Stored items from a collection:
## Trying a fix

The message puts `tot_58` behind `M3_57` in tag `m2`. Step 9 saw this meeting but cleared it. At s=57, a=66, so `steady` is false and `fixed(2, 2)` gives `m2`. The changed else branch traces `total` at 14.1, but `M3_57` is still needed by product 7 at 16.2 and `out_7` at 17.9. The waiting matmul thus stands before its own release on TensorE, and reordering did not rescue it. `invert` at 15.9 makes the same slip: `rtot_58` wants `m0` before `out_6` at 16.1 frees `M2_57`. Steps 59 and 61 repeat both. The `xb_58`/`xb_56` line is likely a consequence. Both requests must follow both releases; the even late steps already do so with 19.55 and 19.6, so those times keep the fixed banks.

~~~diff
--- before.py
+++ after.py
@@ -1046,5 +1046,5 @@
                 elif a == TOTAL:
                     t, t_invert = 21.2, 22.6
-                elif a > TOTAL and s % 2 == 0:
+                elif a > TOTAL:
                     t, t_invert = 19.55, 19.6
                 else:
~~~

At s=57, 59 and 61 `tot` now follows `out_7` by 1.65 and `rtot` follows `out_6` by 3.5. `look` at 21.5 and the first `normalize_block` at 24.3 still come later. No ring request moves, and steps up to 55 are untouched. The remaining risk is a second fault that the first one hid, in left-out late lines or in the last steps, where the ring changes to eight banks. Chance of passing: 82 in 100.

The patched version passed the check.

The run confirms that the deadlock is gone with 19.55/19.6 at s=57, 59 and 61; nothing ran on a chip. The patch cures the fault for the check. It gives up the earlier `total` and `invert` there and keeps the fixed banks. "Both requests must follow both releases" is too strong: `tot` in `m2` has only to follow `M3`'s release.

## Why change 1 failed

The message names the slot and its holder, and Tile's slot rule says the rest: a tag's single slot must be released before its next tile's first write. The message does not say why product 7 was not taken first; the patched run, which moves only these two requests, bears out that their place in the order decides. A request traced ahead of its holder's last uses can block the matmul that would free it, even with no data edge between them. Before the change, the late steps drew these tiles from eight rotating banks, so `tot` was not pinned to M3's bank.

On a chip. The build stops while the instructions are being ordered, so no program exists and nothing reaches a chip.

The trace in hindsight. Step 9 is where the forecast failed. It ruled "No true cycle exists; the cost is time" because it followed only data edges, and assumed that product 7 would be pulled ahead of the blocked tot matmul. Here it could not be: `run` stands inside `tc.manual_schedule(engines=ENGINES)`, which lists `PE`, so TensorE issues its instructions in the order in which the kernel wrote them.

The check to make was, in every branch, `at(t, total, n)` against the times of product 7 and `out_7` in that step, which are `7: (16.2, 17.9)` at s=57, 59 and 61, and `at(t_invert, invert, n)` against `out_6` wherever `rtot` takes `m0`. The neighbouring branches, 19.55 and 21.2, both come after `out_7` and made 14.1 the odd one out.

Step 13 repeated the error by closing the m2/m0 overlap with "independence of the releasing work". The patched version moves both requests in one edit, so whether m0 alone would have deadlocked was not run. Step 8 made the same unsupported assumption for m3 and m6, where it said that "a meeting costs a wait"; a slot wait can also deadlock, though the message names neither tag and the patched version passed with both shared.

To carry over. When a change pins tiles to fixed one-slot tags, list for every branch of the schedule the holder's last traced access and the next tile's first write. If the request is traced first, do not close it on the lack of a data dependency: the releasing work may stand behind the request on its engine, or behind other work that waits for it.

§ Aim of the task: Please copy out every entry word for word.

§ Solution for this problem:
## Trying a fix

The message puts `tot_58` behind `M3_57` in tag `m2`. Step 9 saw this meeting but cleared it. At s=57, a=66, so `steady` is false and `fixed(2, 2)` gives `m2`. The changed else branch traces `total` at 14.1, but `M3_57` is still needed by product 7 at 16.2 and `out_7` at 17.9. The waiting matmul thus stands before its own release on TensorE, and reordering did not rescue it. `invert` at 15.9 makes the same slip: `rtot_58` wants `m0` before `out_6` at 16.1 frees `M2_57`. Steps 59 and 61 repeat both. The `xb_58`/`xb_56` line is likely a consequence. Both requests must follow both releases; the even late steps already do so with 19.55 and 19.6, so those times keep the fixed banks.

~~~diff
--- before.py
+++ after.py
@@ -1046,5 +1046,5 @@
                 elif a == TOTAL:
                     t, t_invert = 21.2, 22.6
-                elif a > TOTAL and s % 2 == 0:
+                elif a > TOTAL:
                     t, t_invert = 19.55, 19.6
                 else:
~~~

At s=57, 59 and 61 `tot` now follows `out_7` by 1.65 and `rtot` follows `out_6` by 3.5. `look` at 21.5 and the first `normalize_block` at 24.3 still come later. No ring request moves, and steps up to 55 are untouched. The remaining risk is a second fault that the first one hid, in left-out late lines or in the last steps, where the ring changes to eight banks. Chance of passing: 82 in 100.

The patched version passed the check.

The run confirms that the deadlock is gone with 19.55/19.6 at s=57, 59 and 61; nothing ran on a chip. The patch cures the fault for the check. It gives up the earlier `total` and `invert` there and keeps the fixed banks. "Both requests must follow both releases" is too strong: `tot` in `m2` has only to follow `M3`'s release.

## Why change 1 failed

The message names the slot and its holder, and Tile's slot rule says the rest: a tag's single slot must be released before its next tile's first write. The message does not say why product 7 was not taken first; the patched run, which moves only these two requests, bears out that their place in the order decides. A request traced ahead of its holder's last uses can block the matmul that would free it, even with no data edge between them. Before the change, the late steps drew these tiles from eight rotating banks, so `tot` was not pinned to M3's bank.

On a chip. The build stops while the instructions are being ordered, so no program exists and nothing reaches a chip.

The trace in hindsight. Step 9 is where the forecast failed. It ruled "No true cycle exists; the cost is time" because it followed only data edges, and assumed that product 7 would be pulled ahead of the blocked tot matmul. Here it could not be: `run` stands inside `tc.manual_schedule(engines=ENGINES)`, which lists `PE`, so TensorE issues its instructions in the order in which the kernel wrote them.

The check to make was, in every branch, `at(t, total, n)` against the times of product 7 and `out_7` in that step, which are `7: (16.2, 17.9)` at s=57, 59 and 61, and `at(t_invert, invert, n)` against `out_6` wherever `rtot` takes `m0`. The neighbouring branches, 19.55 and 21.2, both come after `out_7` and made 14.1 the odd one out.

Step 13 repeated the error by closing the m2/m0 overlap with "independence of the releasing work". The patched version moves both requests in one edit, so whether m0 alone would have deadlocked was not run. Step 8 made the same unsupported assumption for m3 and m6, where it said that "a meeting costs a wait"; a slot wait can also deadlock, though the message names neither tag and the patched version passed with both shared.

To carry over. When a change pins tiles to fixed one-slot tags, list for every branch of the schedule the holder's last traced access and the next tile's first write. If the request is traced first, do not close it on the lack of a data dependency: the releasing work may stand behind the request on its engine, or behind other work that waits for it.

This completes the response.